May 22, 2023 - Politics & Policy

Biden administration urges Congress to pass GOP-led fentanyl bill

President Joe Biden speaks alongside Director of the Office of Management and Budget Shalanda Young as he introduces his budget request for fiscal year 2023 in the State Dining Room of the White House on March 28, 2022 in Washington, DC.

Office of Management and Budget director Shalanda Young alongside President Biden at the White House in March. Photo: Anna Moneymaker/Getty Images

The Biden administration called on Congress Monday to pass a bill aimed at tackling fentanyl trafficking in the U.S., which would see the synthetic opioid raised to the highest classification of illegal drugs.

Why it matters: The administration's public support for the Republican-led Halt All Lethal Trafficking of (HALT) Fentanyl Act comes amid a growing synthetic opioid crisis in the U.S.

  • A report published earlier this month found the U.S. overdose death rate involving fentanyl nearly quadrupled from 2016 to 2021.

Driving the news: Reps. Morgan Griffith (R-Va.) and Bob Latta (R-Ohio) introduced the bill in the House earlier this year, which would permanently place all fentanyl-related substances into a schedule I class.
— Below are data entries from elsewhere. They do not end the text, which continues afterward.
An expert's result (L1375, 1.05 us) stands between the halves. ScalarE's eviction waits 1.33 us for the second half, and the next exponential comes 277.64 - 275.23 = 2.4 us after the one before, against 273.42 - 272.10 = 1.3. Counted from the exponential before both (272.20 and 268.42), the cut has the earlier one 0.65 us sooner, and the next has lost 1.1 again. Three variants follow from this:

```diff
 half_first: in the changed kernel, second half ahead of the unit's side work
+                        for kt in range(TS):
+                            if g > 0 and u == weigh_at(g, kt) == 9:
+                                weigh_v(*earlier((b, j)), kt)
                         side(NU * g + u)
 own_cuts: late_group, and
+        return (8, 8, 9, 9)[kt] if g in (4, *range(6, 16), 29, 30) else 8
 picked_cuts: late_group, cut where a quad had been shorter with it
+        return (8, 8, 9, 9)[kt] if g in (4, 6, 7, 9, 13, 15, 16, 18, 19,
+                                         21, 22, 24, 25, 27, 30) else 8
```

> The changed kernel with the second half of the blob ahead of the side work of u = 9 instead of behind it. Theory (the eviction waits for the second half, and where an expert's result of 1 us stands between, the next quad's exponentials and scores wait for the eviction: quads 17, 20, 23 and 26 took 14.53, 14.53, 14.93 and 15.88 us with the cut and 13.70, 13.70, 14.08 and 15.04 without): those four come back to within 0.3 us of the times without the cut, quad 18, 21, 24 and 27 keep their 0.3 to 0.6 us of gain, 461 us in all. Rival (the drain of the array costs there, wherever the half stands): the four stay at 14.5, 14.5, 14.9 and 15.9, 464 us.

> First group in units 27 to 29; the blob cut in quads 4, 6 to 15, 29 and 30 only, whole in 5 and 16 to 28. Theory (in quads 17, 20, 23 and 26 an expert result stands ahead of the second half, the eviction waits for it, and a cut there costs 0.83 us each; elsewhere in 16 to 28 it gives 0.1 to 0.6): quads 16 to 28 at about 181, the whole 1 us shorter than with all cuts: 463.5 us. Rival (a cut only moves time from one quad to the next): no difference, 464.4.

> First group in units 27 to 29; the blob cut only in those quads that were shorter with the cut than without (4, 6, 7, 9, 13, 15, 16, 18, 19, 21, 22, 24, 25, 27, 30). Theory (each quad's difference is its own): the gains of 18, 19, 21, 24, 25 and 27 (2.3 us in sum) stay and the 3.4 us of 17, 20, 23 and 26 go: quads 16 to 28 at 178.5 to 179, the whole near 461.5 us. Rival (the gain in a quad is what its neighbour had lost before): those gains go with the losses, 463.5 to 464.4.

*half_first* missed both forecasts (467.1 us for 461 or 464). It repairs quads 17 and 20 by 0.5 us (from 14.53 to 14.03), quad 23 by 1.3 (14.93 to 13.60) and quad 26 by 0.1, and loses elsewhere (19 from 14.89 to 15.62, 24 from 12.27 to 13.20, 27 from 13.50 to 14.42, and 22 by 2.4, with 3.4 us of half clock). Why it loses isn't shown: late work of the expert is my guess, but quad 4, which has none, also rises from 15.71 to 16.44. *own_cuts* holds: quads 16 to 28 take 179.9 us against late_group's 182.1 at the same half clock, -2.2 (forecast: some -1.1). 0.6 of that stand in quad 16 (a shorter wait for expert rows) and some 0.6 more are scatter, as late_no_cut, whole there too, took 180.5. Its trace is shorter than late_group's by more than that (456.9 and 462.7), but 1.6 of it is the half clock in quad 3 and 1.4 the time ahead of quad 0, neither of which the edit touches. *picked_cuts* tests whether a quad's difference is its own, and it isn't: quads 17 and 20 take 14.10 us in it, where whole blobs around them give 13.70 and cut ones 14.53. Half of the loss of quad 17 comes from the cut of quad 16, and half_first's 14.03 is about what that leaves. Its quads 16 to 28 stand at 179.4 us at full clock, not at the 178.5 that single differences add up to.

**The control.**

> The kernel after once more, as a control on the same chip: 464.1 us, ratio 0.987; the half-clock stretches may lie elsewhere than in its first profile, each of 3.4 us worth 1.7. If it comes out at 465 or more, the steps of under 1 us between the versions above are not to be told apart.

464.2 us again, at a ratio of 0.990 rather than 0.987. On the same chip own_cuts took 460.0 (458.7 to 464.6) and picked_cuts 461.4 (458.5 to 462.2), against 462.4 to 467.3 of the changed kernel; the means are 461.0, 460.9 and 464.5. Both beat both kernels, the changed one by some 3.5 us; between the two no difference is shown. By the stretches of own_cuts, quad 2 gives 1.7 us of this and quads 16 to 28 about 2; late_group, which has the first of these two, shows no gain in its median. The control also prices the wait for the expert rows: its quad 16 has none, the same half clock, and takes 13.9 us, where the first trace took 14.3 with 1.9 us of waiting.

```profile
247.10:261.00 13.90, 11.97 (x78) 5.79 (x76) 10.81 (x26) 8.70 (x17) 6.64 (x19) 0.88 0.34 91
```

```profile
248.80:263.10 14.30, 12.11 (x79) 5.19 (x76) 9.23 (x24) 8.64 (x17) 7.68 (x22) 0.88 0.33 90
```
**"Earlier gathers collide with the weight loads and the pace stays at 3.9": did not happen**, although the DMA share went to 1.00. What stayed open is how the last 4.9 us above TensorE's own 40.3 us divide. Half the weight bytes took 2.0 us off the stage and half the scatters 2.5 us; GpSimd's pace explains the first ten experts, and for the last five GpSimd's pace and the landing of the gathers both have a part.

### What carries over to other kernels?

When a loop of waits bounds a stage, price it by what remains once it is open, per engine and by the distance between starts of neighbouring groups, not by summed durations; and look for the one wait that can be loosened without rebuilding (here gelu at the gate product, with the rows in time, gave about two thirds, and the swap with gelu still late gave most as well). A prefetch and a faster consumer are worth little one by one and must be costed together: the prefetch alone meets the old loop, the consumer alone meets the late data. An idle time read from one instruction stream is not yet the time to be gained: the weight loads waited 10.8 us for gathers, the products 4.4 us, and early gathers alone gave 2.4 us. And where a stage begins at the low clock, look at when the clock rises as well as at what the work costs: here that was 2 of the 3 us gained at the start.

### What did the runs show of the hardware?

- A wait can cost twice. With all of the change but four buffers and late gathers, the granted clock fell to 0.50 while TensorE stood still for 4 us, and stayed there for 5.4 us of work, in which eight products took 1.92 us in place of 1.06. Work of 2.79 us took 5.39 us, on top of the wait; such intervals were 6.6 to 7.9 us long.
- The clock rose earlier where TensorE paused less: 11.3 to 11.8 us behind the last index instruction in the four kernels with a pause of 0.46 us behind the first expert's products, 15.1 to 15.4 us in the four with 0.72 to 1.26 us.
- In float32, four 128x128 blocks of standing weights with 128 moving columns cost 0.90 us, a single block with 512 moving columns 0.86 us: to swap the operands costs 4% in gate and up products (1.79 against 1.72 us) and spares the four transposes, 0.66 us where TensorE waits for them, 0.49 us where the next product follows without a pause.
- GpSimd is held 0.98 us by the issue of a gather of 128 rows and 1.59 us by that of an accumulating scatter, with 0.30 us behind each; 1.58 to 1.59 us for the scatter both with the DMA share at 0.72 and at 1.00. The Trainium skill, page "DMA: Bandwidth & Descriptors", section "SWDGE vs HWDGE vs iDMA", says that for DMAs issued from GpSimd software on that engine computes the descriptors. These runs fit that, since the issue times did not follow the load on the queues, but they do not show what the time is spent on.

  • That means the currently labeled schedule II drug would be labeled as a drug with a high potential for abuse, which has no currently accepted medical value and is subject to regulatory controls and administrative, civil and criminal penalties under the Controlled Substances Act.

What to watch: The House is expected to vote on the bill this week.

What they're saying: The White House Office of Management and Budget said in a letter that the Biden administration was calling on Congress "to pass all of these critical measures to improve public safety and save lives."

  • Latta tweeted: "Lives are on the line — 77% of adolescent overdose deaths in 2021 were from illicit fentanyl poisonings."